Improve performance - Githubissues

gregr commented 8 years ago

Fix improper walks by list-split-ground

We were only getting the benefit of set-var-val! vars by not properly passing the state's substitution to walk. This fix reduces latency by between 1/3 and 2/3 on the harder benchmarks (the harder, the more savings, as usual).

gregr commented 8 years ago

So the former 3s benchmark (which was 30s before today) now takes about 2s, and the new former 19s benchmark now takes about 7s.
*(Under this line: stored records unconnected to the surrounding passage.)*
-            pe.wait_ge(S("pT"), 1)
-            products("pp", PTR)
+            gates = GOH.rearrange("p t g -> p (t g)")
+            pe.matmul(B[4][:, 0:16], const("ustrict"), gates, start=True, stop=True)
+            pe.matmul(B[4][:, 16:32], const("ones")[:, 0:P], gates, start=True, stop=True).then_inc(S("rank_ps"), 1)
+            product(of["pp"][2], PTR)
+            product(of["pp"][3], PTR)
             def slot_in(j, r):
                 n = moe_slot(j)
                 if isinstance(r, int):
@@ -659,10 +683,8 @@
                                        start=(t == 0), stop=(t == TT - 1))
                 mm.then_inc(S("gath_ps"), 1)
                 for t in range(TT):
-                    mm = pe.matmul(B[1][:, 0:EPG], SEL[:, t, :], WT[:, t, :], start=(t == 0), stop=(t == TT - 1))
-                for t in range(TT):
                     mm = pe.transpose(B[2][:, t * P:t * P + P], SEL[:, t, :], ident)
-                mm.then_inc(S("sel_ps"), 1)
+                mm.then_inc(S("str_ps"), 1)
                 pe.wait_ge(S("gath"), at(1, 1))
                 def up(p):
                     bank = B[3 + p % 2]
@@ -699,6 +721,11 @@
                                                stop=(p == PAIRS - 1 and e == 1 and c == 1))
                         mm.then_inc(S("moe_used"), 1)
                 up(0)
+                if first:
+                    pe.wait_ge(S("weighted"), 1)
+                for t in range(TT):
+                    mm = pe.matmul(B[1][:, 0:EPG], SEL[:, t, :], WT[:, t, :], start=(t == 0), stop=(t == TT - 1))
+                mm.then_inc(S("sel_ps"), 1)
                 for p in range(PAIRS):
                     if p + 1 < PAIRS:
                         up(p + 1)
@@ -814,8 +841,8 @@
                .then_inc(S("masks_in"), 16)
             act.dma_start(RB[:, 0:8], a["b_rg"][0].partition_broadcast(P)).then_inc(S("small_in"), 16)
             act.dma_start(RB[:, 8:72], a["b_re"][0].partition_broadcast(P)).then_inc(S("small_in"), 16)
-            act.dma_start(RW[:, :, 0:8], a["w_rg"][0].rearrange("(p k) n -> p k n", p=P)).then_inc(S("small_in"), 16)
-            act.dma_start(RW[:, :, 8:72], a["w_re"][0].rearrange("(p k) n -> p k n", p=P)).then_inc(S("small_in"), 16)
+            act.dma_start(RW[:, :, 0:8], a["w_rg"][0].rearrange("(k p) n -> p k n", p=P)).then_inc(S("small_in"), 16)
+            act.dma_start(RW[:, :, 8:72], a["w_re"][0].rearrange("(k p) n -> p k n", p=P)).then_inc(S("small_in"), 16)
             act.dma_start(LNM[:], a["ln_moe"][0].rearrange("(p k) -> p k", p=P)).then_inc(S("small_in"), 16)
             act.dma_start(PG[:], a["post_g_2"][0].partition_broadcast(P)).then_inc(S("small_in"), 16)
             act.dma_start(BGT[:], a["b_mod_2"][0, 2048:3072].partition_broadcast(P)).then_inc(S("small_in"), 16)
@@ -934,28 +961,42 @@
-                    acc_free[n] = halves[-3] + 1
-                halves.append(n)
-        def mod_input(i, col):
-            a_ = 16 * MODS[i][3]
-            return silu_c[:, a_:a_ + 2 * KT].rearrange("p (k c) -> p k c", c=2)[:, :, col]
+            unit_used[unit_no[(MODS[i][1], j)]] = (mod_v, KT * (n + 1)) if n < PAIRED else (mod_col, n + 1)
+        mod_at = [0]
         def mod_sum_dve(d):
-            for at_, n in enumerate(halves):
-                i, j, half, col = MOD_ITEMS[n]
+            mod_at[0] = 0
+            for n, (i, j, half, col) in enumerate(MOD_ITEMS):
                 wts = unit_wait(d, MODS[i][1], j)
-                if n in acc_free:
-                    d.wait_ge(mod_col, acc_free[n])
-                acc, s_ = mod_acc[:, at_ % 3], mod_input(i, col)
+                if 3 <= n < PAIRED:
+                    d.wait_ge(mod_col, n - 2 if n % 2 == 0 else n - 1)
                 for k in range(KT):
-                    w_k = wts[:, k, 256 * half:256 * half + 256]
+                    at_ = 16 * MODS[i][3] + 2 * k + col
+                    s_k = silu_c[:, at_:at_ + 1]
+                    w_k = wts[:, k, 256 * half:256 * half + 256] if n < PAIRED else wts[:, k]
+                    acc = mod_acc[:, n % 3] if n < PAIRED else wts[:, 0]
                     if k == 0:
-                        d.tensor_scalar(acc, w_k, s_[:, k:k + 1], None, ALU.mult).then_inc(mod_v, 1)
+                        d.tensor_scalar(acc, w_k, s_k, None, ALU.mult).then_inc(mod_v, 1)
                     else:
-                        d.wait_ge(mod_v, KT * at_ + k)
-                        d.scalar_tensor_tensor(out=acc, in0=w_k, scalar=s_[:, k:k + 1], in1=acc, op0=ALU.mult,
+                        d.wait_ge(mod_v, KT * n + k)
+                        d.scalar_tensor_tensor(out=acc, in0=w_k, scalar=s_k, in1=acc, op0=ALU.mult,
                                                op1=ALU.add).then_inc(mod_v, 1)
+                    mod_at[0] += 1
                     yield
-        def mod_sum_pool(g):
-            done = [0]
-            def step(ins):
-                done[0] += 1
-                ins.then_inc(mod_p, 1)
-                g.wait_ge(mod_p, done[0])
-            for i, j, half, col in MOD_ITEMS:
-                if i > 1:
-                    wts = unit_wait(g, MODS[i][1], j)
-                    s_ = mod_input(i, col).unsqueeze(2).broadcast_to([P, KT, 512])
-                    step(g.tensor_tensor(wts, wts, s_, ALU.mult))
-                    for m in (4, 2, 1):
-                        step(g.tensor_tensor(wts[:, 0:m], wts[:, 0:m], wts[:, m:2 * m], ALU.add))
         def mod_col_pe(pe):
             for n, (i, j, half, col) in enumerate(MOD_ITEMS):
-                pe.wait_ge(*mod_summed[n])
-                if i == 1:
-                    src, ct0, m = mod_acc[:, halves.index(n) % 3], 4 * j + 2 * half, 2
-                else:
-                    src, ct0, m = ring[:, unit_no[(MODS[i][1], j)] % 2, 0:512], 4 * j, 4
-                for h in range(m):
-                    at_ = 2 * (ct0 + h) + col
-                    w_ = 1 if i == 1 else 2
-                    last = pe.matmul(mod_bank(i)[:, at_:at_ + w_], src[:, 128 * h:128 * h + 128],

gregr commented 8 years ago

FYI, I'm also experimenting with optionally limiting search depth in faster-mk. I have a depth-limiting version which about doubles performance again on top of this pull request (2s -> 1s, 7s -> 4s).

Unfortunately I've still yet to see the newest/hardest queries finish without running out of memory, even then.

gregr commented 8 years ago

I finally found a way to synthesize virtually all of append (in under 10 seconds, even):

(define append
  (lambda (l s)
    (if ,A ,B ,C))

But the change needed is disappointing to have to make. I changed the definition of if-primo to expect the condition to always return a boolean. This means that instead of (=/= #f t) for the true case we have (== #t t), which is not the usual Scheme semantics.

The next hardest query (having to guess that if is needed in the first place) still doesn't finish.

webyrd commented 8 years ago

How are you keeping the synthesis from cheating in these examples? With careful tests?

The next hardest query (having to guess that if is needed in the first place) still doesn't finish.

I think it would be reasonable, when running on a machine with many cores, to have at least one core guess that the definition is recursive, and therefore has an if as its body. Of course, speeding up synthesis so that this isn't needed would be nice, but I think for more complex examples we'll need these sorts of heuristics/speculative evaluations.

But the change needed is disappointing to have to make. I changed the definition of if-primo to expect the condition to always return a boolean. This means that instead of (=/= #f t) for the true case we have `(==

t t)`, which is not the usual Scheme semantics.

Once again, given enough parallelism at the hardware level, it seems reasonable to have at least one thread guess that the test of an if returns a Boolean. Also, we should probably have at least one thread guess that the entire definition is well-typed (for some type system closer to that of ML or whatever), and try to perform type inference. If this happens to be the case, synthesis could be far faster.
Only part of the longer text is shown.